▸ Instructions for the task: Gather all lines in the entries that include the word "this".
-- Supplied records follows --
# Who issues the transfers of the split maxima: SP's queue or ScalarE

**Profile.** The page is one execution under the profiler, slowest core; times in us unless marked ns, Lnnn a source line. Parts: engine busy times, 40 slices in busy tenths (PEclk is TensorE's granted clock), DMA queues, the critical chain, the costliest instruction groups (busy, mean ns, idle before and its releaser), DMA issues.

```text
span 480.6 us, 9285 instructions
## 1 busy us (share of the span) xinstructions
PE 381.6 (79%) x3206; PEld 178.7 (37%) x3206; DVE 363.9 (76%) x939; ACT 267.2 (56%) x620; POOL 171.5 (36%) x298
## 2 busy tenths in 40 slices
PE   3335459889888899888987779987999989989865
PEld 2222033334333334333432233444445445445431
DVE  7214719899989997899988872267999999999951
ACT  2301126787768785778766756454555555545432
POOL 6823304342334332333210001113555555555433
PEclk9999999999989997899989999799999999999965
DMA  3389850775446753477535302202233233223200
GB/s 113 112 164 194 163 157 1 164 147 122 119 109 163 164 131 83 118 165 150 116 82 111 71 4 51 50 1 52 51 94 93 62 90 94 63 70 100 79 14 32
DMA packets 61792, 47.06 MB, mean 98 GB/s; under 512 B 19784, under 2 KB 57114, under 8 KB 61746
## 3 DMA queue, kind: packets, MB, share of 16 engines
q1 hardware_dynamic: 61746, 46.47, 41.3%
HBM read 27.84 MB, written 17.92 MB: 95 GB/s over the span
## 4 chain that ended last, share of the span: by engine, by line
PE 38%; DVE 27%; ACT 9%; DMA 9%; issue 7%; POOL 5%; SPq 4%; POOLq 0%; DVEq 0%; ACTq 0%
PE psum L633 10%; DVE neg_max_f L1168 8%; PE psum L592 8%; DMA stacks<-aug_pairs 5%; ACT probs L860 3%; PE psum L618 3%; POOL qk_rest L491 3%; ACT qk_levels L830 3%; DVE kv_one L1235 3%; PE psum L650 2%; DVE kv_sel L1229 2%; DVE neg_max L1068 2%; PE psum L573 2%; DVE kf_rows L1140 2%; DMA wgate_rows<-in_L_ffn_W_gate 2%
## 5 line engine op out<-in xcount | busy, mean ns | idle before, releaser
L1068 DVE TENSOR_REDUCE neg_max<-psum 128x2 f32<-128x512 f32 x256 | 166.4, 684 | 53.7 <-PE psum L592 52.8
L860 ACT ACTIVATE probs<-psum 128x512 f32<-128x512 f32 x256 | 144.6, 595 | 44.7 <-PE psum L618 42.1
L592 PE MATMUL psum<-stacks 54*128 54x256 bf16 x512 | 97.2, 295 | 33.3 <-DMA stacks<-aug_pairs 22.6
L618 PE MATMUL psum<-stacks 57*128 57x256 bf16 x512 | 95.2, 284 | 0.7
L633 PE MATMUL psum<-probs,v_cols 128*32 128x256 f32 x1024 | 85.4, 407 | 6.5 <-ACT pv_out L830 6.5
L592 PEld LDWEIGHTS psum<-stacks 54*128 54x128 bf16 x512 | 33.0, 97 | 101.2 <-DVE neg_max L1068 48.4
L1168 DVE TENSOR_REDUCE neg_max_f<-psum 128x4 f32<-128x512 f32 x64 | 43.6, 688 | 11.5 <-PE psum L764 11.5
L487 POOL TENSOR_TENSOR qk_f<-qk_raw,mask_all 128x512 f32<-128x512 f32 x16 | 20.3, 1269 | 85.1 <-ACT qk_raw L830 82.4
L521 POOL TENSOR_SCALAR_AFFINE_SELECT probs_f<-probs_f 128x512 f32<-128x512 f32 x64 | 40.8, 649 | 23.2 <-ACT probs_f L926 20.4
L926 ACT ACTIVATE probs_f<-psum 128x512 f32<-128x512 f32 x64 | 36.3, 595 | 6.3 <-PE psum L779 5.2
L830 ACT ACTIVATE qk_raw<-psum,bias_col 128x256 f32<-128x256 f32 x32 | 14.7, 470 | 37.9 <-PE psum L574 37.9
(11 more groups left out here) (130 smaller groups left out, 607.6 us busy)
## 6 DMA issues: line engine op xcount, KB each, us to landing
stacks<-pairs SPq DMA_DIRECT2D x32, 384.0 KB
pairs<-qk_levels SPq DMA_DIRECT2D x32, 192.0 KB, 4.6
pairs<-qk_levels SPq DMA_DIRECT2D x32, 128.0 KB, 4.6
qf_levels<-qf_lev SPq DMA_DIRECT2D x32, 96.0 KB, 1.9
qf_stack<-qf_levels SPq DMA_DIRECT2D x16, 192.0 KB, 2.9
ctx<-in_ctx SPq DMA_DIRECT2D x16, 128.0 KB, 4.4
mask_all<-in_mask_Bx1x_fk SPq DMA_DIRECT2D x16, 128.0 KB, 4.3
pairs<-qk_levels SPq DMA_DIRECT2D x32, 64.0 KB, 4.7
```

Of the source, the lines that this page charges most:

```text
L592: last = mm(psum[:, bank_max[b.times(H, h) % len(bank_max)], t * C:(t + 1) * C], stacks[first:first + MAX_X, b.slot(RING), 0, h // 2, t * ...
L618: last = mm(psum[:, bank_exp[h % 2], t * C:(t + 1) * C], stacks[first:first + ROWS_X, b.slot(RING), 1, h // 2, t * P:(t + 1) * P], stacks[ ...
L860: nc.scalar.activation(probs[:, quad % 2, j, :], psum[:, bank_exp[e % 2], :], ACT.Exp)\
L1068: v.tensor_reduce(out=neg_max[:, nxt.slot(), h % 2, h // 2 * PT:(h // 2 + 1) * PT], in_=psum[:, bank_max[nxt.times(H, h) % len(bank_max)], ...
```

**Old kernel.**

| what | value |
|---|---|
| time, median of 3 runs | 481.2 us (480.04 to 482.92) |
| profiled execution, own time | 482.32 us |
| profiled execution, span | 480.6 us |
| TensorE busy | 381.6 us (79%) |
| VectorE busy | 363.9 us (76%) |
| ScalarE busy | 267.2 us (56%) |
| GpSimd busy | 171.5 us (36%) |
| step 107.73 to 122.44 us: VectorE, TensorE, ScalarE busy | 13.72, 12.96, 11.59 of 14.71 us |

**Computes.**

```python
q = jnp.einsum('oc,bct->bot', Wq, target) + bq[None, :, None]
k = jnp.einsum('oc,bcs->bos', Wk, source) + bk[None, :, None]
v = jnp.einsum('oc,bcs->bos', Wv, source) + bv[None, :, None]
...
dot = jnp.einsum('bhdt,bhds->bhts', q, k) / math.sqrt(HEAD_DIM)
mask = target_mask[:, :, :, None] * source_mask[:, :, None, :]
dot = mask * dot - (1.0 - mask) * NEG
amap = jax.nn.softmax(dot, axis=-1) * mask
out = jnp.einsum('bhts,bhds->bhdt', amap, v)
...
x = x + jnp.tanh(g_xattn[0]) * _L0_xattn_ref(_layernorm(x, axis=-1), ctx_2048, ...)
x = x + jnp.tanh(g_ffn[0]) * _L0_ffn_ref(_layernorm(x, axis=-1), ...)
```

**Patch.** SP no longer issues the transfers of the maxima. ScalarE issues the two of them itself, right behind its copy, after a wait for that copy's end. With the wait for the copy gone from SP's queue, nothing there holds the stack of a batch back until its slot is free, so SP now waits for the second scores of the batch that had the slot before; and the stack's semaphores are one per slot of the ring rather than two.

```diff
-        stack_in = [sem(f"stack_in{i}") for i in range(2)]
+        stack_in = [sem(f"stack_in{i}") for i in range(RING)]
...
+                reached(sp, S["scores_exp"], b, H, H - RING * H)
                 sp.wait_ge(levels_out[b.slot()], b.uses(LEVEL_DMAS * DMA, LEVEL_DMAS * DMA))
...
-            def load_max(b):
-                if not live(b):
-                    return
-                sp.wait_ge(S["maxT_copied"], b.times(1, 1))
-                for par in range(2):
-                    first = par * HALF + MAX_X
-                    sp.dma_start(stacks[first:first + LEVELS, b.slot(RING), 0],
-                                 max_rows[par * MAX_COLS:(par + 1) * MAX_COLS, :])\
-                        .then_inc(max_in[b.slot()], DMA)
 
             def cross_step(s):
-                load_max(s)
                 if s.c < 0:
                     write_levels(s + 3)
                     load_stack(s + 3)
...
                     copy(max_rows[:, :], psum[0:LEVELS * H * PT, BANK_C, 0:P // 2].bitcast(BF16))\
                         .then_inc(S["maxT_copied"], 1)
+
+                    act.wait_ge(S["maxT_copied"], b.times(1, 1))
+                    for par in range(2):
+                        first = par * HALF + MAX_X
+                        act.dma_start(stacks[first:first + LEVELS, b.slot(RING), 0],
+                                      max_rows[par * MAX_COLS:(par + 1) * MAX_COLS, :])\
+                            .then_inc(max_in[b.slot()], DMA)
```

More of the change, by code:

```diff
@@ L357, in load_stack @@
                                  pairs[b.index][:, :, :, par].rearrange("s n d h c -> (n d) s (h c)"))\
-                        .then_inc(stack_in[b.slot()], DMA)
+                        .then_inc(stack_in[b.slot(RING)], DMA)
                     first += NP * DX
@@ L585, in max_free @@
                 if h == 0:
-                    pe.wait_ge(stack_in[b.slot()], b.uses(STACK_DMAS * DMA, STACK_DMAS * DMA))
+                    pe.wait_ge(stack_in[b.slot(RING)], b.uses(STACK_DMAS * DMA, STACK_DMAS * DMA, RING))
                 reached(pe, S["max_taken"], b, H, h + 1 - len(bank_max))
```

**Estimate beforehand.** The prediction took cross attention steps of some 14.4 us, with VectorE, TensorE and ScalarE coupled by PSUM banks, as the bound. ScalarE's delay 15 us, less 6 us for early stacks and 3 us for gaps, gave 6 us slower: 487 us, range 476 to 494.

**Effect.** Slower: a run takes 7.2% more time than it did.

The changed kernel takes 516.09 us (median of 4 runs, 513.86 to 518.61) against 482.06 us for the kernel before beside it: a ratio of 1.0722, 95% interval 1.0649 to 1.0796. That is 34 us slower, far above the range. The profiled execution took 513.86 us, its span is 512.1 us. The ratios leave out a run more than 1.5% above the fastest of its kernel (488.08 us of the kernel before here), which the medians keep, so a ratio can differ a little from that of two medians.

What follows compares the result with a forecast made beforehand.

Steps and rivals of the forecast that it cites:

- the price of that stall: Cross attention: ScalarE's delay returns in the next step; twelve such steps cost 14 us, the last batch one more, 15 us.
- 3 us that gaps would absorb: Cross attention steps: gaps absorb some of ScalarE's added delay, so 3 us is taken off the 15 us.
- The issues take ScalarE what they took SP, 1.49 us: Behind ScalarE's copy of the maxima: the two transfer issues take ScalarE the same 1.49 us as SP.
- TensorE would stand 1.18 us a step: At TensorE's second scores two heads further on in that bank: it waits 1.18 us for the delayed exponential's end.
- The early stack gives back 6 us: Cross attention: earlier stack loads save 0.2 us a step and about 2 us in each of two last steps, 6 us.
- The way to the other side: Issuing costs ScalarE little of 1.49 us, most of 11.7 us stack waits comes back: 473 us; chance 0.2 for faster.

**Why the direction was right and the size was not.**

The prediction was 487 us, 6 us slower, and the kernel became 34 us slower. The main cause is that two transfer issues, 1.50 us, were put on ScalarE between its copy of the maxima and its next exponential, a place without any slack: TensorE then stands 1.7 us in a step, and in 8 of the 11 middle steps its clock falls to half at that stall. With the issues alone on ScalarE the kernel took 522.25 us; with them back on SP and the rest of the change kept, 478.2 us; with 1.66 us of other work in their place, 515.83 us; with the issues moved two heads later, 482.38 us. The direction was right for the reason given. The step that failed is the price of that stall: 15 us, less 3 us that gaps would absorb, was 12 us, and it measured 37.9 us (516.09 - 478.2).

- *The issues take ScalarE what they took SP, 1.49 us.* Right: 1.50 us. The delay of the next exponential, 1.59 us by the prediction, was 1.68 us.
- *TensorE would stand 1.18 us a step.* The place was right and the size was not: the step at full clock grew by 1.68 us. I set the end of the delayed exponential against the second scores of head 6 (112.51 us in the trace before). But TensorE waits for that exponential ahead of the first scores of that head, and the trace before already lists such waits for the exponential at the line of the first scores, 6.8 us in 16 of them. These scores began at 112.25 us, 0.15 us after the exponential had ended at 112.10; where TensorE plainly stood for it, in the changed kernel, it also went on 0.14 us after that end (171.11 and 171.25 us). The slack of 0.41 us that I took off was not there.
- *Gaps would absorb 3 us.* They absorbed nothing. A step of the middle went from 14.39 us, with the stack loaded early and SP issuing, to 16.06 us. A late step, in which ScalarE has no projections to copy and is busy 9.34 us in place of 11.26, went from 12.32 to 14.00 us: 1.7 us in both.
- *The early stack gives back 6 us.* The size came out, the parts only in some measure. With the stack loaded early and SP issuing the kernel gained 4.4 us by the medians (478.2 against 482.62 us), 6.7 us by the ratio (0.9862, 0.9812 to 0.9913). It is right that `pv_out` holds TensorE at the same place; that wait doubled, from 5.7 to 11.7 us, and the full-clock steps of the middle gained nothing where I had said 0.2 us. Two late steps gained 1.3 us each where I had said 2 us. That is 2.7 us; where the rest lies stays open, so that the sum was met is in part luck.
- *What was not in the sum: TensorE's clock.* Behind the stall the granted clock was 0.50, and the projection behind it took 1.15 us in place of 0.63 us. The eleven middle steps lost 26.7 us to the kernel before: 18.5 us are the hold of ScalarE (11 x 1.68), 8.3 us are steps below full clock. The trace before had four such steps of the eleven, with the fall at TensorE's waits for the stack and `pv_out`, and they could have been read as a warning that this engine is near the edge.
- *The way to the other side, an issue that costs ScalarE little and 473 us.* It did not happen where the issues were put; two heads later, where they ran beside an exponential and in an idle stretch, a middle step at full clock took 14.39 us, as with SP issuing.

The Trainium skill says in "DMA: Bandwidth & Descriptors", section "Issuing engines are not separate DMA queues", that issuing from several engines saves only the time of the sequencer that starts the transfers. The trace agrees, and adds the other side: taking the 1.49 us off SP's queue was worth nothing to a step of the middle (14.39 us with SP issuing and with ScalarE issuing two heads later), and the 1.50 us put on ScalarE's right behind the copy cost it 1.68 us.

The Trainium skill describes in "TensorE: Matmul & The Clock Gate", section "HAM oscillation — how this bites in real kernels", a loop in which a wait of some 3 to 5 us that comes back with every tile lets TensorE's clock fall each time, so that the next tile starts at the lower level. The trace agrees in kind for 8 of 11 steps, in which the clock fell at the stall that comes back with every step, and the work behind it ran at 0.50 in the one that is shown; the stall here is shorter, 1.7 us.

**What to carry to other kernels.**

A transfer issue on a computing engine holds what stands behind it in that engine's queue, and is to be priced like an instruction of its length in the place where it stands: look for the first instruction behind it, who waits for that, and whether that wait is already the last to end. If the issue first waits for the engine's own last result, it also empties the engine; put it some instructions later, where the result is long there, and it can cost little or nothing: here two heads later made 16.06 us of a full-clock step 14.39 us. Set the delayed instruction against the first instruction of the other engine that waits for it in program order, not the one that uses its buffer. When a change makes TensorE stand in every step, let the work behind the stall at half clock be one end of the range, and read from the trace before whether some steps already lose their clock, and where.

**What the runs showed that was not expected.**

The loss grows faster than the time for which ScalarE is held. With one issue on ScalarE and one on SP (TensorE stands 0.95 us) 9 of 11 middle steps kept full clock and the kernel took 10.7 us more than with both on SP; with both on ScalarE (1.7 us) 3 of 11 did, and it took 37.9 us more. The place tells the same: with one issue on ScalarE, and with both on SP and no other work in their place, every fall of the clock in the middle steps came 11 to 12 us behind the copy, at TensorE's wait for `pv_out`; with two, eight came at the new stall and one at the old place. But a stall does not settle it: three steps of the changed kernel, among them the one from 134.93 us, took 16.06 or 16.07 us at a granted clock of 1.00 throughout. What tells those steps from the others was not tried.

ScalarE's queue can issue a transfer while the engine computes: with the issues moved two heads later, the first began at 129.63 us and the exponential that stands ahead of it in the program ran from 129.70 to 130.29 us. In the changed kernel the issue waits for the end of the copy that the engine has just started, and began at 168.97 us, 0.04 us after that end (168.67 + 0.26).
-- Supplied records concluded --
▸ Task output:
Of the source, the lines that this page charges most:
- *What was not in the sum: TensorE's clock.* Behind the stall the granted clock was 0.50, and the projection behind it took 1.15 us in place of 0.63 us. The eleven middle steps lost 26.7 us to the kernel before: 18.5 us are the hold of ScalarE (11 x 1.68), 8.3 us are steps below full clock. The trace before had four such steps of the eleven, with the fall at TensorE's waits for the stack and `pv_out`, and they could have been read as a warning that this engine is near the edge.
The Trainium skill describes in "TensorE: Matmul & The Clock Gate", section "HAM oscillation — how this bites in real kernels", a loop in which a wait of some 3 to 5 us that comes back with every tile lets TensorE's clock fall each time, so that the next tile starts at the lower level. The trace agrees in kind for 8 of 11 steps, in which the clock fell at the stall that comes back with every step, and the work behind it ran at 0.50 in the one that is shown; the stall here is shorter, 1.7 us.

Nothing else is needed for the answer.